If you are planning on taking your family to a Nevada amusement park this summer, be sure to read this post first. Under Nevada premises liability law, amusement parks are held to a high standard of safety for their patrons. This means that if you are injured while visiting an amusement park in Nevada, you may be able to recover compensation for your injuries. The following are common threats to safety at amusement parks and how premises liability attorneys can help victims of accidents at amusement parks recover compensation for their injuries.
Safety Risks at Amusement Parks
One of the most common dangers at amusement parks is the risk of being hit by a flying object. Objects can become dislodged from rides and fall onto patrons below. If you are hit by an object while at an amusement park, you should seek medical attention immediately. In some cases, premises liability attorneys can help victims of these accidents recover compensation for their medical expenses, lost wages, and pain and suffering.
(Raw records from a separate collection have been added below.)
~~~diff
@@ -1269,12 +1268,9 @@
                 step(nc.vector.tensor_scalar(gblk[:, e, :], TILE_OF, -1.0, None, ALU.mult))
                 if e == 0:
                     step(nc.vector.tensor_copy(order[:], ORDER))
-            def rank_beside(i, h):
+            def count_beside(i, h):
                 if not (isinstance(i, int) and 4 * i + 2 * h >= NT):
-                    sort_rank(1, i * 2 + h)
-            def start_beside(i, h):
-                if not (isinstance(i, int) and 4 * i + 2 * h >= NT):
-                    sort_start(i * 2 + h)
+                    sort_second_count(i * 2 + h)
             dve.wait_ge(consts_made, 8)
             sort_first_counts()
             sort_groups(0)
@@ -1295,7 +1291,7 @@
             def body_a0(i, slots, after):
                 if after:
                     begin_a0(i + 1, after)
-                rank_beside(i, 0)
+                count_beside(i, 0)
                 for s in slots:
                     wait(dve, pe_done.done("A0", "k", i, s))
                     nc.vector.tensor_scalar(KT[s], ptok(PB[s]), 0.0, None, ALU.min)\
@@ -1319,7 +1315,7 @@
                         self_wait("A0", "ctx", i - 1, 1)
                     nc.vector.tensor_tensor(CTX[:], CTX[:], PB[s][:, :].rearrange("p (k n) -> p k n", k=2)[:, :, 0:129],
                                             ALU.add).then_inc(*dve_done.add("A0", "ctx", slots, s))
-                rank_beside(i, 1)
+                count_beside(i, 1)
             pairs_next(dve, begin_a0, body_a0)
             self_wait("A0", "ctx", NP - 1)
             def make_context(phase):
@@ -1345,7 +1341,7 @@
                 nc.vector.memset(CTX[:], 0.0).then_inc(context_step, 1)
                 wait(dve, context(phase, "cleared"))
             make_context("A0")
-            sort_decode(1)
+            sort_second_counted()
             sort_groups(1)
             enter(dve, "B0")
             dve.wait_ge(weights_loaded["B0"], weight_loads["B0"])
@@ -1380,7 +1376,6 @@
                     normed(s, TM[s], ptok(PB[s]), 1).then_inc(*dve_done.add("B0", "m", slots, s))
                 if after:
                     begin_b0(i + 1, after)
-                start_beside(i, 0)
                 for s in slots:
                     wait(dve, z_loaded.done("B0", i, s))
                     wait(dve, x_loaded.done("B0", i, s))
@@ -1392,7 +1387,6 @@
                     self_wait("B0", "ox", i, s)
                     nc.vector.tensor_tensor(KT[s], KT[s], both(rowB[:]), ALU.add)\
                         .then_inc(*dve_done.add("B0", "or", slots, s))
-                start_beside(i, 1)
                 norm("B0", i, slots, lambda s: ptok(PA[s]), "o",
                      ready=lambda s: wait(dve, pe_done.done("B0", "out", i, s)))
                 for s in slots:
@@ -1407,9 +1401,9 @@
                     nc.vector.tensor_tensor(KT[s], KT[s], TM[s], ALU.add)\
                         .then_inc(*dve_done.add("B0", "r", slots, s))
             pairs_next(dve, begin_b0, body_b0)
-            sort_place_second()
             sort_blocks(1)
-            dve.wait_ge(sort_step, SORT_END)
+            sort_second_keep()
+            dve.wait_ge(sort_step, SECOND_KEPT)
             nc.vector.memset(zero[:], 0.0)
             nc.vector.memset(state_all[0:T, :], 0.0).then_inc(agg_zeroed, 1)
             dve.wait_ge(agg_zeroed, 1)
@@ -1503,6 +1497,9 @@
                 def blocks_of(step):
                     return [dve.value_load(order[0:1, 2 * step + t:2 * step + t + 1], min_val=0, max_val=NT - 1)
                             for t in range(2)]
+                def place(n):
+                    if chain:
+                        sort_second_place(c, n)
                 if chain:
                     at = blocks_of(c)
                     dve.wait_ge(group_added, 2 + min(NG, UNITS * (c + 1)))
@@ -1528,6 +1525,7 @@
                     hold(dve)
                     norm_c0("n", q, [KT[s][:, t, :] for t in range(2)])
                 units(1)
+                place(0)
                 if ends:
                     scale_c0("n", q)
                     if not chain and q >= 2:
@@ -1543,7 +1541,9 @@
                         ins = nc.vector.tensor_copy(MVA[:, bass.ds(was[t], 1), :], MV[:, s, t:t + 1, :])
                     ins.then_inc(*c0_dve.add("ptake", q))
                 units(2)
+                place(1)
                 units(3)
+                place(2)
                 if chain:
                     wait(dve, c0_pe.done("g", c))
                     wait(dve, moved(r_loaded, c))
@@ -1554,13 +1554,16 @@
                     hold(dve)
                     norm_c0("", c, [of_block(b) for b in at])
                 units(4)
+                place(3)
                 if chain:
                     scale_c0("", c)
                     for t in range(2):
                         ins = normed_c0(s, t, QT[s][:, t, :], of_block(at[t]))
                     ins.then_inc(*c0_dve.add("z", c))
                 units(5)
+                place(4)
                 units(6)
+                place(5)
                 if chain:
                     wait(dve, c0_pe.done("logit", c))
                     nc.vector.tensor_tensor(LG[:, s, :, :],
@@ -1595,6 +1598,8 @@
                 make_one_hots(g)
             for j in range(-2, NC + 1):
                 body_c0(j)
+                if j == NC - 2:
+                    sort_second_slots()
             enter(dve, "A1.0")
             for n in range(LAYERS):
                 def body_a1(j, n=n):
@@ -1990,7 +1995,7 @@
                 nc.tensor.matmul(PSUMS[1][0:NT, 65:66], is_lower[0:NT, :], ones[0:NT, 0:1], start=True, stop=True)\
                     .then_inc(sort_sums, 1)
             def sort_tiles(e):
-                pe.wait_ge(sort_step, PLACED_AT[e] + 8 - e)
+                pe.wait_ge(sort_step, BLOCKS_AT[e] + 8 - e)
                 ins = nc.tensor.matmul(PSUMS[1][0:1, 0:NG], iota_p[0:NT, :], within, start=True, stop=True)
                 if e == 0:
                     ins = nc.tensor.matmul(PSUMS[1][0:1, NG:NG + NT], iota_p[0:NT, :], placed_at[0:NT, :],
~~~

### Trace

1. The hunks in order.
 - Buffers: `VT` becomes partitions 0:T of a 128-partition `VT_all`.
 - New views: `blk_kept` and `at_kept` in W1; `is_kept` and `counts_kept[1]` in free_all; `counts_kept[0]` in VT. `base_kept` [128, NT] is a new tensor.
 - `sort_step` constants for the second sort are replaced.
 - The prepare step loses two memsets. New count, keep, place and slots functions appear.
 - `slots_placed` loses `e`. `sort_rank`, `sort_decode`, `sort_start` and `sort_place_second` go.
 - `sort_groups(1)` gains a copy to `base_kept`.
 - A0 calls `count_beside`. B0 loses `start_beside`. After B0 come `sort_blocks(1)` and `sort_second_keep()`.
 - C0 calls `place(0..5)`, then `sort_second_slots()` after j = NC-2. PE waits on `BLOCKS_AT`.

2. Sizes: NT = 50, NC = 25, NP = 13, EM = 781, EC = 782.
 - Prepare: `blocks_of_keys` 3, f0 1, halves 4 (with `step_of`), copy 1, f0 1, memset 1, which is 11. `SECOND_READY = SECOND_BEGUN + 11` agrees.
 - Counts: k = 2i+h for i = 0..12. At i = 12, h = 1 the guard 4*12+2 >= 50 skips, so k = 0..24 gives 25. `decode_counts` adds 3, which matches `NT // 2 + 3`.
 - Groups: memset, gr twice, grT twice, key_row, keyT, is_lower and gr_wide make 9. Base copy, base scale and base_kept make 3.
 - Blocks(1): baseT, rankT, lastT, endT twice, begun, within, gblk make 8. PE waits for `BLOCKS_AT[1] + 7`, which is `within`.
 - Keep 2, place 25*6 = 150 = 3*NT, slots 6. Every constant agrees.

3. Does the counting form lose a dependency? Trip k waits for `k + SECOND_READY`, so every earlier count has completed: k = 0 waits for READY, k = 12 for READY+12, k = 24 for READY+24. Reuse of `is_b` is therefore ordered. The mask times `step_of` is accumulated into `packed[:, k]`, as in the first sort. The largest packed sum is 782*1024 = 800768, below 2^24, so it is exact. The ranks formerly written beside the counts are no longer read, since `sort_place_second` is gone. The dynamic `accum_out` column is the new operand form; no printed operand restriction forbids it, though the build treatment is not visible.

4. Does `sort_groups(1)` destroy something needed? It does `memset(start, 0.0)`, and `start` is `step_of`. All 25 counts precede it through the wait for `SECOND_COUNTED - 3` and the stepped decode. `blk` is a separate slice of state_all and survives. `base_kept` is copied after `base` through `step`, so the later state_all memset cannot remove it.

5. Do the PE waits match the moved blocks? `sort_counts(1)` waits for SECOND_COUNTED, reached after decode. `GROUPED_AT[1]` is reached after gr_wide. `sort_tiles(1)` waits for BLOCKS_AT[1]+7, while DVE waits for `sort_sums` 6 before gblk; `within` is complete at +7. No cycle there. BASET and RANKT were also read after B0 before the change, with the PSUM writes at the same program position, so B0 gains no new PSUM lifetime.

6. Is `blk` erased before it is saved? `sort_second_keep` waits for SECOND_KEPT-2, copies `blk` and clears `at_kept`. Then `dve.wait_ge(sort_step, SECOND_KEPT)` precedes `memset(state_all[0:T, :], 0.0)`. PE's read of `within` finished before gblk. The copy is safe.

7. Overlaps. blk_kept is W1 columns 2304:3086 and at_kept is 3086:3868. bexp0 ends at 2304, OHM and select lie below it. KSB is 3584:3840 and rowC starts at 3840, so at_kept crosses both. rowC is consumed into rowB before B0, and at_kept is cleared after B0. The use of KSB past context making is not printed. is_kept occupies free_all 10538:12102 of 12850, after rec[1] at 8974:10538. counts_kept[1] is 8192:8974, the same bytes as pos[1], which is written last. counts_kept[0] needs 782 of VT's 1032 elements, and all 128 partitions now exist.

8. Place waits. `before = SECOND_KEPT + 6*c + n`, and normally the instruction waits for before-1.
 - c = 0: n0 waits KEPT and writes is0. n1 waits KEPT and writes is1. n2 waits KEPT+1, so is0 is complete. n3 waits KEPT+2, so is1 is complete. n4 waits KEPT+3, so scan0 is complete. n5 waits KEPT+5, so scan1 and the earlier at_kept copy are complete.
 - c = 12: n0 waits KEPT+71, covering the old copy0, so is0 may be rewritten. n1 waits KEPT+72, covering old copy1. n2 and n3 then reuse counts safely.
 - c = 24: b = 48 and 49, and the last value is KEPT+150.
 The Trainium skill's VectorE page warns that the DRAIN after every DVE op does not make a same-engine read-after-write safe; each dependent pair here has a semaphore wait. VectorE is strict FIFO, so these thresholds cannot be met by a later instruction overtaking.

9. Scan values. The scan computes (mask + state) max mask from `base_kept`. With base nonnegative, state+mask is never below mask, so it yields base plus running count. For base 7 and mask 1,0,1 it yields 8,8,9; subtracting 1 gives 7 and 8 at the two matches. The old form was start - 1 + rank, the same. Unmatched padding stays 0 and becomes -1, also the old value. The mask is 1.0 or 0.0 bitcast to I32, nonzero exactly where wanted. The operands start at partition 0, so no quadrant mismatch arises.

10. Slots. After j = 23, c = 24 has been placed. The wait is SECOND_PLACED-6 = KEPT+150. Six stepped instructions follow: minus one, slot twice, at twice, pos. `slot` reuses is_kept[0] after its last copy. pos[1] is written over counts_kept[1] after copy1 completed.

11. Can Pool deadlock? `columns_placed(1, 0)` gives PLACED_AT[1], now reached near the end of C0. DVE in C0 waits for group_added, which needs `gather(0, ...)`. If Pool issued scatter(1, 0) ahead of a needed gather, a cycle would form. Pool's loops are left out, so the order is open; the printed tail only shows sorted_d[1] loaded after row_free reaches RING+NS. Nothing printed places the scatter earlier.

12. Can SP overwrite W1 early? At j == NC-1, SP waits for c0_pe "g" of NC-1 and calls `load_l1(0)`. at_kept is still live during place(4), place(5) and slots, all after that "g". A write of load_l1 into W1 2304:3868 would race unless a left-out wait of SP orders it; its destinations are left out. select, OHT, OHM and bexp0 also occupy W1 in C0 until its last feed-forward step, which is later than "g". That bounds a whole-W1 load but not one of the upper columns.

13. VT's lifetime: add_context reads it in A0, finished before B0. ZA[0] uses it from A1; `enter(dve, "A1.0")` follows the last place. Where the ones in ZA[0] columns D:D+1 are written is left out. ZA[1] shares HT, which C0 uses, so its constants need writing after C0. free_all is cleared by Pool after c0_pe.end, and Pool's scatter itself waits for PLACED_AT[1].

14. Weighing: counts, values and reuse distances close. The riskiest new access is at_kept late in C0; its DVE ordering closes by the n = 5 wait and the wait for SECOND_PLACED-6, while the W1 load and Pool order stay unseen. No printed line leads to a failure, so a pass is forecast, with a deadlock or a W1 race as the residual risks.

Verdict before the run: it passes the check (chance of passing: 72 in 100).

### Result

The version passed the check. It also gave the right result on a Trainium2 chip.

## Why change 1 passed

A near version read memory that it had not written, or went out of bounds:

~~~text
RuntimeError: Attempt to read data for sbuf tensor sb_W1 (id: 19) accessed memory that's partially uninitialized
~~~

Another common danger at amusement parks is the risk of being injured on a ride. Amusement park rides are often poorly maintained and can malfunction, resulting in serious injuries to riders. If you or a loved one has been injured on an amusement park ride, you should contact a premises liability attorney as soon as possible.
Premises Liability Laws in Nevada
Under Nevada premises liability law, amusement parks are required to take reasonable steps to ensure the safety of their patrons. This includes inspecting and maintaining rides, providing adequate signage, and training employees. If an amusement park fails to take these reasonable steps and a patron is injured as a result, the park may be held liable for the victim’s injuries.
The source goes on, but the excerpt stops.